リビングに入るとテーブルの上に、湯気が立っていた。
匂いだけで、少しお腹が鳴る。
【ころん】「はい、席ここね」
【莉犬】「あっきぃ、無理しなくていいからね」
椅子を引いて、座る。
周りを見ると見慣れない顔と、さっき名乗ってくれた人たち。
あっきぃ(……多いな)
【ななもり】「改めて!ななもりだよ。
長男だしいろいろ頼ってね」
落ち着いた声。
【さとみ】「さとみ。次男、高3。
お前らの先輩だ、よろしくな〜」
軽く手を振る。
【ジェル】「ジェルです!三男で高2!
気楽に過ごしてええからな」
関西っぽいイントネーション。
【るぅと】「るぅとです。中学3年生です
いっぱい食べてくださいね!」
にこっと笑う。
【あっきぃ】「……あっきぃです。高1です。
お願いします」
声が少し小さくなる。
【ななもり】「来てくれてありがとう!
これからよろしくね!」
その一言で、胸がきゅっとした。
【ころん】「じゃ、いただきます!」
【全員】「いただきます」
箸を取る手が、少し震える。
久しぶりだ。
誰かと、ちゃんと同じテーブルで食べるの。
大皿に盛り付けてある唐揚げを食べる。
【莉犬】「どう?味」
【あっきぃ】「……おいしい」
【さとみ】「それな、るぅと特製」
【るぅと】「えへへ」
【ジェル】「初日は華やかに派手にやんのが一番や!」
笑い声が、自然に混ざる。
しばらく、食べる音だけ。
……静かじゃない。
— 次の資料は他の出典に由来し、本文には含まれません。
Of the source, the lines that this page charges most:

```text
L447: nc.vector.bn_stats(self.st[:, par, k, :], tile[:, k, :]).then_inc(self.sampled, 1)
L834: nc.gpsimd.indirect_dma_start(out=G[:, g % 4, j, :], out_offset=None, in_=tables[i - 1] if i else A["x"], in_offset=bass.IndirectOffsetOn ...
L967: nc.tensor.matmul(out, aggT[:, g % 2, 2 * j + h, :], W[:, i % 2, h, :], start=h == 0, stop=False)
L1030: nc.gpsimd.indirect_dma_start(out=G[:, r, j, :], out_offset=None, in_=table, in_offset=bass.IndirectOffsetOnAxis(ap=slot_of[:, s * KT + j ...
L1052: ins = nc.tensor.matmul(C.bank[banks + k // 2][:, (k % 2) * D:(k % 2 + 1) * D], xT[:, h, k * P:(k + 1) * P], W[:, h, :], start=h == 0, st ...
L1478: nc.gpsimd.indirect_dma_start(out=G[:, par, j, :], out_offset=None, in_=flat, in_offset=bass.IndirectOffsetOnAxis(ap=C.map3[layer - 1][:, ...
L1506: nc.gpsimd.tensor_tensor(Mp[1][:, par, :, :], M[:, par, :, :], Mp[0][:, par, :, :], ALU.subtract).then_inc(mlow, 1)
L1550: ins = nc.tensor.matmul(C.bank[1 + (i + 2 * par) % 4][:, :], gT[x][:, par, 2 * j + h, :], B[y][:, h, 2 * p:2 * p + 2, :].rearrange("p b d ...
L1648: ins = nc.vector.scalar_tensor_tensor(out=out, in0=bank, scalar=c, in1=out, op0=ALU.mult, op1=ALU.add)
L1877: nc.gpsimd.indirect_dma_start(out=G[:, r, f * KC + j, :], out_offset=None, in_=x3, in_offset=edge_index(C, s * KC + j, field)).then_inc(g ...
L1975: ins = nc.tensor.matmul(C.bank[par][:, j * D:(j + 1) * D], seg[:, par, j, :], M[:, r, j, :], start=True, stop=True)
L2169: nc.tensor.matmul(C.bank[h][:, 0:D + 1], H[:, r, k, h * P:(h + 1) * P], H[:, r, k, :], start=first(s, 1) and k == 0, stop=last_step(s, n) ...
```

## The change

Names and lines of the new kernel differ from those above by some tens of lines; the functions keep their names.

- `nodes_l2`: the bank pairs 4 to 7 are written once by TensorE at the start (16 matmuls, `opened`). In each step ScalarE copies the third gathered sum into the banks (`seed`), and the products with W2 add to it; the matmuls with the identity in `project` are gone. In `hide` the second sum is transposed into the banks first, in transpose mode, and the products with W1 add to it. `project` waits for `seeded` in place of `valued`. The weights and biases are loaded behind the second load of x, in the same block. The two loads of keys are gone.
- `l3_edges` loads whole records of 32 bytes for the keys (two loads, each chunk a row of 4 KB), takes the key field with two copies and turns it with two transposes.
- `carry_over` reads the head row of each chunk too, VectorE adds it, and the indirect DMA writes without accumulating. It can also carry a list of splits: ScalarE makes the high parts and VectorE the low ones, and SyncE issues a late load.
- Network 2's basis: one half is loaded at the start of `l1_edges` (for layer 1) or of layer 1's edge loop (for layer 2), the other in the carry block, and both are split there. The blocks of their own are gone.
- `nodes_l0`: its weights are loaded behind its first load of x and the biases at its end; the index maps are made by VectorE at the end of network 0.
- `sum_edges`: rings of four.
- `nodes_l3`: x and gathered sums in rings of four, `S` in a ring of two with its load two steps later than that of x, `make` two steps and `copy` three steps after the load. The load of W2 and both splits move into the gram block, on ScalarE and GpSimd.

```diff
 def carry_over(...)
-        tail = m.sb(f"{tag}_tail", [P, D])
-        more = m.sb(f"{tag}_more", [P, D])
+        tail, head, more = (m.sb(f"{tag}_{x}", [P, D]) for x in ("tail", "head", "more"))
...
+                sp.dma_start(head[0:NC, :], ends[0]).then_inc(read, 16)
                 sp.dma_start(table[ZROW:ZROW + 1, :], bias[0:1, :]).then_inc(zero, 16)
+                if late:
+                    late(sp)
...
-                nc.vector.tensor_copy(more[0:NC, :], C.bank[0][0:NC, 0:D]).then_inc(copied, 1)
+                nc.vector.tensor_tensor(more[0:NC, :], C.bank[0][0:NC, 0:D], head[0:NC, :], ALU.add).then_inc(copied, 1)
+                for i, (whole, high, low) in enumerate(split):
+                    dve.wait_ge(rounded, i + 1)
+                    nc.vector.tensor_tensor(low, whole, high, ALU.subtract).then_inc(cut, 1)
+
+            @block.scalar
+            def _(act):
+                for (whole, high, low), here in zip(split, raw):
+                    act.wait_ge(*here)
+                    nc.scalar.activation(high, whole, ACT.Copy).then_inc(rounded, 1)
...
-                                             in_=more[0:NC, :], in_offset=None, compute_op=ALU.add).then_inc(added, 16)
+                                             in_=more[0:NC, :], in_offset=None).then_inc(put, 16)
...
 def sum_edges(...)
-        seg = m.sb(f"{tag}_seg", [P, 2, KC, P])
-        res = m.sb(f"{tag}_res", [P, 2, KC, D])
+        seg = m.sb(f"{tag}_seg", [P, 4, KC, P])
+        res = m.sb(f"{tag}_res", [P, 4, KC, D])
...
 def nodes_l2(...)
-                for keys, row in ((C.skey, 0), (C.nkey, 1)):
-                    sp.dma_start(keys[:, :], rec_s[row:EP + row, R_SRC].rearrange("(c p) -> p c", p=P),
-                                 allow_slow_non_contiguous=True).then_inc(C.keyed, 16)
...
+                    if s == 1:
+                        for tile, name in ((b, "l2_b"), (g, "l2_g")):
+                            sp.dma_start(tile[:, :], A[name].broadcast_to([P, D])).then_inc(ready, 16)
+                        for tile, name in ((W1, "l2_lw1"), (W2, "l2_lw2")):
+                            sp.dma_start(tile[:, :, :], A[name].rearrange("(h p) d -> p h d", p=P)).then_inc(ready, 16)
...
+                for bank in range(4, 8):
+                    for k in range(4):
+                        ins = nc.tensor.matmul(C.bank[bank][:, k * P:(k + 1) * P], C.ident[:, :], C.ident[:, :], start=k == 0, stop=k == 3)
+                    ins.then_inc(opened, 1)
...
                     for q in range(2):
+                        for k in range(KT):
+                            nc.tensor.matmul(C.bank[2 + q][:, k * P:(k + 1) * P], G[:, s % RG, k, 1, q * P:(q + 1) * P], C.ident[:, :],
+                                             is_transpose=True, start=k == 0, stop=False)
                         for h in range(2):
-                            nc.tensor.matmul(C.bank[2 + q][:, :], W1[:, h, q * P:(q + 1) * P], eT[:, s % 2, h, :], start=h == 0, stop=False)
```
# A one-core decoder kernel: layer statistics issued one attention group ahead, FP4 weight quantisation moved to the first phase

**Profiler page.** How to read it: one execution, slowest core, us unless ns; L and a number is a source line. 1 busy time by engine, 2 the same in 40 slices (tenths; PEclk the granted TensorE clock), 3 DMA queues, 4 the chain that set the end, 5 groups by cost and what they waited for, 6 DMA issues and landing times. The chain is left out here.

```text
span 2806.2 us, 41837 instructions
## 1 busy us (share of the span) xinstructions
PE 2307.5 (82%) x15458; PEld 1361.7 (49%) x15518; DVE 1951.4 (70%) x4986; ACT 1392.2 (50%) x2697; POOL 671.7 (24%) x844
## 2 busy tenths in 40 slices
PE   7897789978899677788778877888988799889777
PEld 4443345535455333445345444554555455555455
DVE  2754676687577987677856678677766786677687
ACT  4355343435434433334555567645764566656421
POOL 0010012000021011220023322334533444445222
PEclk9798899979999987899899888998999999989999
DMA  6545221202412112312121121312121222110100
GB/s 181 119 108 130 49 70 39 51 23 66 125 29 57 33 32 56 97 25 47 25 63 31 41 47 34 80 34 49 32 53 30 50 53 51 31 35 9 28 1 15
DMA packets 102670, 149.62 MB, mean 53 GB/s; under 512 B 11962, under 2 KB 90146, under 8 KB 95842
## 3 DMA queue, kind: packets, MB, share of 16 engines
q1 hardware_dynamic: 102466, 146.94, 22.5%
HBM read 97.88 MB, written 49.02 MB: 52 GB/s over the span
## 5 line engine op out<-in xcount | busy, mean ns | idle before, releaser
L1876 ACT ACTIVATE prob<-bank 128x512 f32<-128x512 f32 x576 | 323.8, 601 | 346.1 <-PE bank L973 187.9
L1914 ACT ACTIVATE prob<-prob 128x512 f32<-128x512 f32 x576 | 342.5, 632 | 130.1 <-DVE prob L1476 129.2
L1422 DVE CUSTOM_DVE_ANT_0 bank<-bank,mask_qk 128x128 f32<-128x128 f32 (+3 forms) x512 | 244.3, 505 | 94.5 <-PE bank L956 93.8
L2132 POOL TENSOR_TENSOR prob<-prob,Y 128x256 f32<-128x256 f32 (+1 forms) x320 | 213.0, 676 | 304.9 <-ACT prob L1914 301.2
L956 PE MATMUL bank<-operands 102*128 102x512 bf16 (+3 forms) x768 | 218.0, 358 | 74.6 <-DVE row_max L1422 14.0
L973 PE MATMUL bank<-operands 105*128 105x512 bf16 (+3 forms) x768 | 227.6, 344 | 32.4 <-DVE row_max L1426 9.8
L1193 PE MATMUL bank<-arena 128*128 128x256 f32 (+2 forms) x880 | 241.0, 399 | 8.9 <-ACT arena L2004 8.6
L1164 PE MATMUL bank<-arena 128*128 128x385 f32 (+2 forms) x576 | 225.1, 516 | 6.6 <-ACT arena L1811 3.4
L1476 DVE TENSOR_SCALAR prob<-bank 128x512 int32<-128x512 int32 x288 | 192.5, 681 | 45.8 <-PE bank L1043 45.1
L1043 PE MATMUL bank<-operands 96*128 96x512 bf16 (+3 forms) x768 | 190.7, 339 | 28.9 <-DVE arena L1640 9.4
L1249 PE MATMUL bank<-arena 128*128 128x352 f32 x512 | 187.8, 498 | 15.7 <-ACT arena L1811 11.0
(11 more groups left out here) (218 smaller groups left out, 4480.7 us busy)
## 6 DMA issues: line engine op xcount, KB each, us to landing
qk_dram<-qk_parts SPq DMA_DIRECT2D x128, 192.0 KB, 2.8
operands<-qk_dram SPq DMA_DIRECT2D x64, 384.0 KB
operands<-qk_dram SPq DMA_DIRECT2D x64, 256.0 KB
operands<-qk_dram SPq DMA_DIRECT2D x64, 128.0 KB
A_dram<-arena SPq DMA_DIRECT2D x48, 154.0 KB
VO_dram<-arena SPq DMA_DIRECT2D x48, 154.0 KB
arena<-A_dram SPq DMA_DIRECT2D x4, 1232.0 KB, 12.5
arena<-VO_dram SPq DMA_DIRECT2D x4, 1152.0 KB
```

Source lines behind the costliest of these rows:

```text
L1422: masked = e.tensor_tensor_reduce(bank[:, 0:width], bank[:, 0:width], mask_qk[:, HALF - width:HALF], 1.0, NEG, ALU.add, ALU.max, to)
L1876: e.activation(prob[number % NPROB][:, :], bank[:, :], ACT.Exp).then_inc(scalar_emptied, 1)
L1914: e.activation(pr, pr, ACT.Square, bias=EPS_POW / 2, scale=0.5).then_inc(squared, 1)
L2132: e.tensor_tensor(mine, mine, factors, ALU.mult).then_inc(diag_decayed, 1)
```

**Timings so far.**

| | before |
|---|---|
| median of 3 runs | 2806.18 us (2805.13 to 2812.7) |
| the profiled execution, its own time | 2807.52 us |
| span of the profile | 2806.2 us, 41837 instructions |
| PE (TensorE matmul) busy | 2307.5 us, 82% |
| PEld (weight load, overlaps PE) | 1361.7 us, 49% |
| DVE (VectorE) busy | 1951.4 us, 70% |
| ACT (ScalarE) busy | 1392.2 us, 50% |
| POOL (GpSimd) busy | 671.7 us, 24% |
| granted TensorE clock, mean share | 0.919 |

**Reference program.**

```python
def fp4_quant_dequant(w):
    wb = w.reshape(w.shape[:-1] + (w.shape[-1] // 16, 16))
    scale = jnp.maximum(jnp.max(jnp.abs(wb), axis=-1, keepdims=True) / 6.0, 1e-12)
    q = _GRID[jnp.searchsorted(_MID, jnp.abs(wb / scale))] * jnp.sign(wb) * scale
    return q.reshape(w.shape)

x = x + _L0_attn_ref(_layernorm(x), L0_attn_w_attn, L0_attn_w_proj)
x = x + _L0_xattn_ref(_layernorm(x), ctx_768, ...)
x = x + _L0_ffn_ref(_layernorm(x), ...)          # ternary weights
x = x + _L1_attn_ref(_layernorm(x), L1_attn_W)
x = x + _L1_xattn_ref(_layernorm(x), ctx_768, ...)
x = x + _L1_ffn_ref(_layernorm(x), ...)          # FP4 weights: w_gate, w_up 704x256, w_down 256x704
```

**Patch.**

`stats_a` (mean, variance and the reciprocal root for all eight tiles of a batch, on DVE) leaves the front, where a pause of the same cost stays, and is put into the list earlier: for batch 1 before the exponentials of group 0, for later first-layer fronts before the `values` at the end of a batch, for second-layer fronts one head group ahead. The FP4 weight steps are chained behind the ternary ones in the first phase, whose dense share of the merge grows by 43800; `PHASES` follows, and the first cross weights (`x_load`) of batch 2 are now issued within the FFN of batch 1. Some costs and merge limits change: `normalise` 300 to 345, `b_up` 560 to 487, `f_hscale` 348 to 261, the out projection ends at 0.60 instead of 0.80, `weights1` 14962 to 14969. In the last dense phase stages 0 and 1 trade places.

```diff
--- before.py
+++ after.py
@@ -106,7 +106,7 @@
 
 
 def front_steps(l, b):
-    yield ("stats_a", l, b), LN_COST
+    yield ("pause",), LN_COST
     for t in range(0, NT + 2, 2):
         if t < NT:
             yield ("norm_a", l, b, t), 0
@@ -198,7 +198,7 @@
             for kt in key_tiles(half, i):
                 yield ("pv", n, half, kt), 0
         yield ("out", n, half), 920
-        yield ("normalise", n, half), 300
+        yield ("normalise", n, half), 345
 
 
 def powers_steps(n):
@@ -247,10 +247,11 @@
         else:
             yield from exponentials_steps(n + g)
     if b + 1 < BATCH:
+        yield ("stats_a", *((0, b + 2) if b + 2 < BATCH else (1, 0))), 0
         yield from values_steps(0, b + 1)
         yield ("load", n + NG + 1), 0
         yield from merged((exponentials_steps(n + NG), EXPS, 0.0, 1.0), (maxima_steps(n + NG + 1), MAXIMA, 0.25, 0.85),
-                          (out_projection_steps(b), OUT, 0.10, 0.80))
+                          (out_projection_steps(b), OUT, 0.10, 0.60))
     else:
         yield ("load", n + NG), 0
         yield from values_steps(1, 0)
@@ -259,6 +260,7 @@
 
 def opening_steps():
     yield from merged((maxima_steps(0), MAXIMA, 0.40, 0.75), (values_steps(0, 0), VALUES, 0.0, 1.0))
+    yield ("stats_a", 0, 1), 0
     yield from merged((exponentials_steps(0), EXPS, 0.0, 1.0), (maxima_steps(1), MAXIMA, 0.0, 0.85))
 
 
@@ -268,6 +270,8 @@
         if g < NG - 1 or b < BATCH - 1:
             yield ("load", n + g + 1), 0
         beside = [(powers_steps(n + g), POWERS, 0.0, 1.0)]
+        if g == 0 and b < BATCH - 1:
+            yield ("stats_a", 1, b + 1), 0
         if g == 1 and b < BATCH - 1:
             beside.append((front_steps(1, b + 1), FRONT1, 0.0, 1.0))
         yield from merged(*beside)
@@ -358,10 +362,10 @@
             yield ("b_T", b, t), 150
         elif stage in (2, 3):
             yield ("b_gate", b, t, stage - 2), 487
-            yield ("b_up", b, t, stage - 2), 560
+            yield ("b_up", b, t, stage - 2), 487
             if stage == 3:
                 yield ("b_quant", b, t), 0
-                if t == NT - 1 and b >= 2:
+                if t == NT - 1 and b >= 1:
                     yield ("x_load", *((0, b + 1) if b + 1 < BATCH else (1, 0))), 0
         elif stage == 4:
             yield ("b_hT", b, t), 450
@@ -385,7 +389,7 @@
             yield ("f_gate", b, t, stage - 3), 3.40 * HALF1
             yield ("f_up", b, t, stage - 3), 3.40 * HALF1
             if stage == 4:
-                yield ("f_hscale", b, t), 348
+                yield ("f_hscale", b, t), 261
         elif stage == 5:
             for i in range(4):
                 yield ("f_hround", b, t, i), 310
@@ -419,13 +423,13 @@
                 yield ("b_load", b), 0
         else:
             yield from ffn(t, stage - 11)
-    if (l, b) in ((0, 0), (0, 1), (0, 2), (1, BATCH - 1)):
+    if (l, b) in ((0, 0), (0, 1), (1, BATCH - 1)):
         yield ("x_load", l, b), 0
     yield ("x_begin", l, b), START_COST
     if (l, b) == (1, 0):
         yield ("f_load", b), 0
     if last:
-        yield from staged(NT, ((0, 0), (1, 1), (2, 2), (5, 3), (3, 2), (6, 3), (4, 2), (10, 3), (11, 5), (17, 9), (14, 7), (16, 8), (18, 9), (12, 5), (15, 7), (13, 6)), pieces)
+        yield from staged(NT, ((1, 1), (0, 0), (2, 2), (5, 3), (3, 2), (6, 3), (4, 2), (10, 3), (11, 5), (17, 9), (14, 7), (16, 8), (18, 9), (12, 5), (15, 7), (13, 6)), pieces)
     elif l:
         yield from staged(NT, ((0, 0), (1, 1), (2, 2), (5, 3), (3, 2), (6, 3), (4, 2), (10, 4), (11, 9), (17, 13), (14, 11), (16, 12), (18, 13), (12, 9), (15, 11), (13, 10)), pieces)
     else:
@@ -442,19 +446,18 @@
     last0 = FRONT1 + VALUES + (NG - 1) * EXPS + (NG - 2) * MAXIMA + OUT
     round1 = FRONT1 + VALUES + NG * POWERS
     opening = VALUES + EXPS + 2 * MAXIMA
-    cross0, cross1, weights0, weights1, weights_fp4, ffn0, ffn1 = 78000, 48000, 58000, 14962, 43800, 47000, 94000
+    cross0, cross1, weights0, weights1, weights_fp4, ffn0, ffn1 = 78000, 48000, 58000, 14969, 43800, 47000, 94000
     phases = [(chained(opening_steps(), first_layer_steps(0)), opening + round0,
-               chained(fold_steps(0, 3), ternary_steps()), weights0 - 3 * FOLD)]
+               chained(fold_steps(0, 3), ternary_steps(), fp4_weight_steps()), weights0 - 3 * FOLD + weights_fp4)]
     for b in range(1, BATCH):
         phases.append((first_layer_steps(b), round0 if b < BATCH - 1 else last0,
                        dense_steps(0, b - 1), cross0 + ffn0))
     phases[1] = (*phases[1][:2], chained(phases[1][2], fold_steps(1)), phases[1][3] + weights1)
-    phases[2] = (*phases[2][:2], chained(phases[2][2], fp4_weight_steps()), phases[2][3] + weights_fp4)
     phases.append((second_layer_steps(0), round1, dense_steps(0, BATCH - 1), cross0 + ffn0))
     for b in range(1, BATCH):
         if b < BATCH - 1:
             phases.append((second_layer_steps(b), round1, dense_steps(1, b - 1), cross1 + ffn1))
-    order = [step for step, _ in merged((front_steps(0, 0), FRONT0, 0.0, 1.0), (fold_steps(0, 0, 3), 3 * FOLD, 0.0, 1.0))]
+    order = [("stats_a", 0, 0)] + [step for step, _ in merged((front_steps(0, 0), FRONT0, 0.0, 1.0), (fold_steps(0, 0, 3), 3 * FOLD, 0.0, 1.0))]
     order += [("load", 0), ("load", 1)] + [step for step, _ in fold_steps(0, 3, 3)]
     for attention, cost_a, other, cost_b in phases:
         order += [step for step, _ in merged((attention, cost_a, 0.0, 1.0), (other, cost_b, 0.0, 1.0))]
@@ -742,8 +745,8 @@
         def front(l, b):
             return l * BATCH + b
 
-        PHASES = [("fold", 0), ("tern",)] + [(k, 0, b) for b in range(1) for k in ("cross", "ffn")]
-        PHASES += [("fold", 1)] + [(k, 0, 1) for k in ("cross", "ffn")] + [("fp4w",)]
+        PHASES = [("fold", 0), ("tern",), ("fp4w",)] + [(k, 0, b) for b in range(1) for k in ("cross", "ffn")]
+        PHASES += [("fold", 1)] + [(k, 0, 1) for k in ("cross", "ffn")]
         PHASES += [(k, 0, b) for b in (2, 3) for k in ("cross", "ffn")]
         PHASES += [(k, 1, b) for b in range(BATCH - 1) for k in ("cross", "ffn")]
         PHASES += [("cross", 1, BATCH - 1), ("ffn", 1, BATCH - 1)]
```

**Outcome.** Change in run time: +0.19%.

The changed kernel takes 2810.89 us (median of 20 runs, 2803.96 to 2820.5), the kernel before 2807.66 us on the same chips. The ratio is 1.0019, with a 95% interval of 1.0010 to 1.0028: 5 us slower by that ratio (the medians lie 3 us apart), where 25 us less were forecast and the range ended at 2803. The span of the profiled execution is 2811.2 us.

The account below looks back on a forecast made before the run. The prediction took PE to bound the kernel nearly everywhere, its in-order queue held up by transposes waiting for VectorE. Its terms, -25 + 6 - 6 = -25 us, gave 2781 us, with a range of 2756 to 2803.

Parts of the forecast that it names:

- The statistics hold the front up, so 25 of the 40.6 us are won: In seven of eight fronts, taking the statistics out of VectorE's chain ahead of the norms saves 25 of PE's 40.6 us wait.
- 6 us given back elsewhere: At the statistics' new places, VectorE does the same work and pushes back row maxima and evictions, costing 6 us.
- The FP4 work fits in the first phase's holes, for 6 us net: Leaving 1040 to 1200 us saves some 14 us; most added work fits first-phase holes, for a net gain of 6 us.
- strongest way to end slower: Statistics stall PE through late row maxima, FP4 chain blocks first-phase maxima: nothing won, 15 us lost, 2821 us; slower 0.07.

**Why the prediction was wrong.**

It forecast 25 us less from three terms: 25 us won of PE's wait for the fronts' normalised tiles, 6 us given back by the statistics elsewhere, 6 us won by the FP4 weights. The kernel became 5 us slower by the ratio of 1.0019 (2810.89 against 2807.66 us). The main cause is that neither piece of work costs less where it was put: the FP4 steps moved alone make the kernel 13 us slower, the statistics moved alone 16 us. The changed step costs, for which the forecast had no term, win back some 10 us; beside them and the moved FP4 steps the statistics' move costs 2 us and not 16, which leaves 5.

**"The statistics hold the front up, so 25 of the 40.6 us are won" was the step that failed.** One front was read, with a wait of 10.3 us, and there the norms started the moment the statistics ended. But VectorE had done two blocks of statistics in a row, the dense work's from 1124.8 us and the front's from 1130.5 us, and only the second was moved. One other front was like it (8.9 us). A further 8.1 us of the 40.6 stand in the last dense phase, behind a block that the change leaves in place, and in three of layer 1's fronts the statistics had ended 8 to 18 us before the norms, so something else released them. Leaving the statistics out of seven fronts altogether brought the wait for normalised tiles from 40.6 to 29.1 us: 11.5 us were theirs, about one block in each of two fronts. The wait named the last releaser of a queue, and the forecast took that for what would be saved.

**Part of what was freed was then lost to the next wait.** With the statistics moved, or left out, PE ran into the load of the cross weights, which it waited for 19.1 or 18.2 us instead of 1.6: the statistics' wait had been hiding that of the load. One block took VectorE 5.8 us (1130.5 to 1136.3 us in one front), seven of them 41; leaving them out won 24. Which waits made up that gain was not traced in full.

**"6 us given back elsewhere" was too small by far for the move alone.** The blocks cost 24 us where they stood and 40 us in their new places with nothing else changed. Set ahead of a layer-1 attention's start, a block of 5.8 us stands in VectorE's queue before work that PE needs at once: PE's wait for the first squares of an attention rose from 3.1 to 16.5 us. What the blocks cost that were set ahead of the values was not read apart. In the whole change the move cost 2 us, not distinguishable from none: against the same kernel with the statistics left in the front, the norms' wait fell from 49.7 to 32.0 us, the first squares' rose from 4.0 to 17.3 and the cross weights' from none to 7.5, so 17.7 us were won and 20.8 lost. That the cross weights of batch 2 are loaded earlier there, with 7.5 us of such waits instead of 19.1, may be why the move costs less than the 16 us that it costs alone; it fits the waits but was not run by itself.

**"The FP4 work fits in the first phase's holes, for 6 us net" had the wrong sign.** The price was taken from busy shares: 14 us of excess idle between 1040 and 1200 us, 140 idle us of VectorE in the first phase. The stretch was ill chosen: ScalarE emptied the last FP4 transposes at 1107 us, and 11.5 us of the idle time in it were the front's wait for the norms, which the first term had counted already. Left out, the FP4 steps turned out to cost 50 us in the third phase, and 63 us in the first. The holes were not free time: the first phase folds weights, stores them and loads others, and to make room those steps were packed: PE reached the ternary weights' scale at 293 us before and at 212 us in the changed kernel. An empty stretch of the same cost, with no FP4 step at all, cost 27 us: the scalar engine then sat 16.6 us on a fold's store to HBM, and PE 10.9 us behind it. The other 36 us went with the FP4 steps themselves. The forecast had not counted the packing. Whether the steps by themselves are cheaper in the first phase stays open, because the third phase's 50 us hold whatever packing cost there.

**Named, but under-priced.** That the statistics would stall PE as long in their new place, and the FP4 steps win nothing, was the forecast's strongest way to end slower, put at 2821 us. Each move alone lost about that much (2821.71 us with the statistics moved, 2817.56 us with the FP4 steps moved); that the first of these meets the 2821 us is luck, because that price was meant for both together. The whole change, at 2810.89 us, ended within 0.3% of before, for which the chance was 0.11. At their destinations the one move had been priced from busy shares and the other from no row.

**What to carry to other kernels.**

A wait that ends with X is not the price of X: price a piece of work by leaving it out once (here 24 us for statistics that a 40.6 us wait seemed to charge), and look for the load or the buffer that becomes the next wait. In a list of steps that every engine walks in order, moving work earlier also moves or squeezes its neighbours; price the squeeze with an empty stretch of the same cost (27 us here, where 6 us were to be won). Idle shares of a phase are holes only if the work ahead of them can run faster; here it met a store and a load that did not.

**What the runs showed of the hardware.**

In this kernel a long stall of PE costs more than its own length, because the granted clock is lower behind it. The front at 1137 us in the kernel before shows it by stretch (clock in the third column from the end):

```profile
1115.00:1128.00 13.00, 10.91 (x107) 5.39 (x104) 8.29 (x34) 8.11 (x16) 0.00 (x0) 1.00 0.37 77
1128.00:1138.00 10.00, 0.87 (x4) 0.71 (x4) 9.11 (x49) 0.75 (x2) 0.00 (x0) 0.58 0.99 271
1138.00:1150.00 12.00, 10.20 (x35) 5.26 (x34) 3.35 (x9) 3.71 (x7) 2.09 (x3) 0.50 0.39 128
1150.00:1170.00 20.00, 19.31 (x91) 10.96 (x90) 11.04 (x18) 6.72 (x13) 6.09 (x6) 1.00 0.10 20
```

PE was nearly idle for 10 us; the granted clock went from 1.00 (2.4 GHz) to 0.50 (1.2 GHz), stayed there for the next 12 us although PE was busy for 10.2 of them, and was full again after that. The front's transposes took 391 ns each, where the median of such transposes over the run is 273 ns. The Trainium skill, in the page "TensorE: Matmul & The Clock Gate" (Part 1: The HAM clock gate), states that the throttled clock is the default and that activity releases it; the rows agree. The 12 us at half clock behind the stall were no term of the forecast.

でも、うるさくもない。
【ころん】「学校どう?」
【あっきぃ】「……普通」
【莉犬】「無理して言わなくていいからね」
【ななもり】「話したくなったらでいいからね」
あっきぃ(……聞かれない)
それが、こんなに楽だなんて。
【ジェル】「そういや、あっきぃ!部屋どうや?」
【あっきぃ】「……広い、です」
【さとみ】「よかった。落ち着くのが一番だからね」
【るぅと】「足りないものあったら、言ってくださいね」
【あっきぃ】「……はい」
返事が、少しだけ自然になる。
ふと、笑い声が重なる。
【ころん】「莉犬くん、それは取りすぎ!」
【莉犬】「えぇ〜、いいじゃん!」
【さとみ】「子どもかよ!ww」
【ジェル】「仲ええなぁ」
【ななもり】「まあまあ。まだあるからね」
その中に、自分も座っている。
……いる。俺が、ちゃんと。
食べ終わって、箸を置く。
胸の奥が、あったかい。
【あっきぃ】「……ごちそうさまでした」
【全員】「ごちそうさまでした」
【ななもり】「今日は早めに休もっか」
【ころん】「疲れてると思うし」
【莉犬】「お風呂、後で案内するね」
【あっきぃ】「……ありがとう」
今度は、ちゃんと声が出た。
あっきぃ(……ここにいていい)
そう思えた、最初の夜。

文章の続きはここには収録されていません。